The only type of insider trading reported by the press is the illegal type, the type of white collar crime that is defined as a person or persons trading stocks in violation of fiduciary duties while in possession of material, non public information.

However, legal insider trading does exist in conjunction with the illegal type and is the direct result of illegal insider trading, as the SEC forces insiders to formally report transactions related to the stocks of their own companies through SEC Form 4, which is publicly available and has to be filed within two business days of the transaction. Thus, this trading pertains to insider trading using legal and publicly available information, which is perfectly legal.

The process of insider trading involves following what insiders do, whether they sell or purchase their own stocks. However, as famed former Magellan Fund money manager Peter Lynch pointed out, insiders can sell shares for numerous reasons, sometimes just to raise extra cash for personal use, but there is only one reason insiders will buy their own shares: they have good reason to believe the share price will rise for one reason or another. This is an exceptionally strong buy signal.
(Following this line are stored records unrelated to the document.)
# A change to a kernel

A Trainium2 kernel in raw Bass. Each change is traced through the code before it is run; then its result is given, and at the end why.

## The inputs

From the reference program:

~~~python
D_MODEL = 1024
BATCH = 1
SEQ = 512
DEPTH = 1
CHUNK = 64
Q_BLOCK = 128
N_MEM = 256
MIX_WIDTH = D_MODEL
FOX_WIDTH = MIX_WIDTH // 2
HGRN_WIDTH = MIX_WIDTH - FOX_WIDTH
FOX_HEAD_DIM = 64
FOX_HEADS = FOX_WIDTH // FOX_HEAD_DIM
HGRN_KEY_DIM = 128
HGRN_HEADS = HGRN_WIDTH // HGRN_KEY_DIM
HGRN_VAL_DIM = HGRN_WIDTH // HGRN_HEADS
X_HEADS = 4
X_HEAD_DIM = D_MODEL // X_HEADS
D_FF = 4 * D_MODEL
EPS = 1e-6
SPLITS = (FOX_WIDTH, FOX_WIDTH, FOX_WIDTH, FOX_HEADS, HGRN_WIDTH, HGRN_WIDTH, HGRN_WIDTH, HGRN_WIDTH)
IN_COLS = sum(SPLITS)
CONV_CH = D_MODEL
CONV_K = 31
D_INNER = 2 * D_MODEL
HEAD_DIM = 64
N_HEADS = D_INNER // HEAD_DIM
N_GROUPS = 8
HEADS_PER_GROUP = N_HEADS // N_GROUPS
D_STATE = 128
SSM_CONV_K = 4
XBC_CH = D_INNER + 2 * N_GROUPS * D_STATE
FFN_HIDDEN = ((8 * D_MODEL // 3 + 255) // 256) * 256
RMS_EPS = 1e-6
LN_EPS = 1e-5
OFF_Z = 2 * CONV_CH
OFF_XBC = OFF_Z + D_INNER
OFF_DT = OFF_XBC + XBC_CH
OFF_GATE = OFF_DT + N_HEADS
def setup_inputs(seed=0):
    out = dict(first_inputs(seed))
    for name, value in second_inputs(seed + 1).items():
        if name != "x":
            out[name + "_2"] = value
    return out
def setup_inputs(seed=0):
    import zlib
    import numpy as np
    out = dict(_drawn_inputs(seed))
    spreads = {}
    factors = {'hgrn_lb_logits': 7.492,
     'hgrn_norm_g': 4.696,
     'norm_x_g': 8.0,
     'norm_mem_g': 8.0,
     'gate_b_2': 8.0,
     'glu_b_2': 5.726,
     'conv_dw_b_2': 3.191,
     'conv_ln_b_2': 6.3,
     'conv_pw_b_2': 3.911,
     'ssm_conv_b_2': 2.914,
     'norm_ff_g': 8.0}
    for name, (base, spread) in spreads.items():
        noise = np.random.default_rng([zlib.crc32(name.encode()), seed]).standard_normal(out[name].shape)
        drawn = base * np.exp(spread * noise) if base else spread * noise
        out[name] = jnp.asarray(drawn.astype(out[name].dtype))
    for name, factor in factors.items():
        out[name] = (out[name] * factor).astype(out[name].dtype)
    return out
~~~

InsiderScore reported strong insider buying activity in the Russell 2000 and the S & P 500 during April and May of 2012, prompting the company to issue an industry buy inflection, its strongest macro signal since August 2011.
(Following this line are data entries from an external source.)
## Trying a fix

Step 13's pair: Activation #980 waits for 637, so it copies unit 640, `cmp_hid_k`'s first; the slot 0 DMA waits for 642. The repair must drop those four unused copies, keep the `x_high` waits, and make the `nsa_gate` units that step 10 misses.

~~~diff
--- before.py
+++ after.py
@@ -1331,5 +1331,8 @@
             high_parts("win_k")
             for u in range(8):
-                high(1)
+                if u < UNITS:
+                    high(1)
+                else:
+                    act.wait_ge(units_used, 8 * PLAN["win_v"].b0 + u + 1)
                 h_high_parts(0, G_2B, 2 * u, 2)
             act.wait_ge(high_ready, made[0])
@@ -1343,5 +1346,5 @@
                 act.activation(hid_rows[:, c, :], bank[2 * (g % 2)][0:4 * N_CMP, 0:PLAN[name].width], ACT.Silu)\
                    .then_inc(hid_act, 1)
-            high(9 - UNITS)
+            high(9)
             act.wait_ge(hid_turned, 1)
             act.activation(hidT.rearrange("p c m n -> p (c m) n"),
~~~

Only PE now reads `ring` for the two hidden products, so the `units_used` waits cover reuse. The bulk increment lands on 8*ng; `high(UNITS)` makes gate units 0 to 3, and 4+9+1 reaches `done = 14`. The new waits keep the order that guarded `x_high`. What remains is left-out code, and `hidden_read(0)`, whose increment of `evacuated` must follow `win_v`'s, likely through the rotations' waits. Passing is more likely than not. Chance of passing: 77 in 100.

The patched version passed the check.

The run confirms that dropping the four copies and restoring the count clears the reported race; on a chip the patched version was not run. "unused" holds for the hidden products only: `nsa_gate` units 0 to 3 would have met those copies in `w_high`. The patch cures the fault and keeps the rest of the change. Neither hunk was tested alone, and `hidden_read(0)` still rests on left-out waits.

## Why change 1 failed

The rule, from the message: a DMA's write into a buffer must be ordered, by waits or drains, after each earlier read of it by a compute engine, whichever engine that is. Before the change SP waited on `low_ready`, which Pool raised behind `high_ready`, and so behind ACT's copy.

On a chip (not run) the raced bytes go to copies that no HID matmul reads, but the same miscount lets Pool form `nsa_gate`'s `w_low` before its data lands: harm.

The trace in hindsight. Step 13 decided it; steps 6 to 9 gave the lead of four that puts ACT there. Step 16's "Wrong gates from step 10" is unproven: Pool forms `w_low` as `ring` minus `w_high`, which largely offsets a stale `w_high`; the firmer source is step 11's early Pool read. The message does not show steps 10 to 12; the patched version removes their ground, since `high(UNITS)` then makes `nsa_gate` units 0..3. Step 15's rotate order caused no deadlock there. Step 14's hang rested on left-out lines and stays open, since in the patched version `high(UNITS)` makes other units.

Director of Research Ben Silverman notes that insider buying tends to perk up after a sharp drop in the stock market, although this buying frenzy is not quite as intense as the one that occurred last August. After mining its database for 2012, InsiderScore found the following executives or directors extensively buying the following stocks:

  • Barry Diller: Coca Cola
  • Steven Webster: Basic Energy Services
  • James Cornelius: Mead Johnson Nutrition
  • Reuben Mark: Cabela’s

Of course, this strategy does not guarantee that the stocks will rise in the near term; however, it is an extremely strong indicator of the confidence level insiders feel about their stocks.

There exists a variety of techniques that can be deployed in the pursuit and they are:

  • Major moves by company officers generally are reported by financial reporting services such as Reuters, Dow Jones, or the New York Times.
  • Watch for SEC policy speeches.
  • Follow financial biggies such as Warren Bufffet when they make a move into certain sectors.
  • The simplest method is go to Yahoo Finance, then go to the stock quote page, finally click on the tab at the left that says “insider transactions”.
  • Subscribe to reports such as Insider Monthly that investigates relevant insider trades.
  • The reason investors do not follow SEC Form 4 filings is simply due to the fact that they are too voluminous, so purports to condense the information for investors in an easy to use search box.

However, legal insider trading should not be considered as an absolute buy signal, but rather as a pertinent signal to perform more extensive research into the companies in question, such as insider stock trading history, the type of insider, the size of the transactions, or whether there seems to be a consensus among the insiders.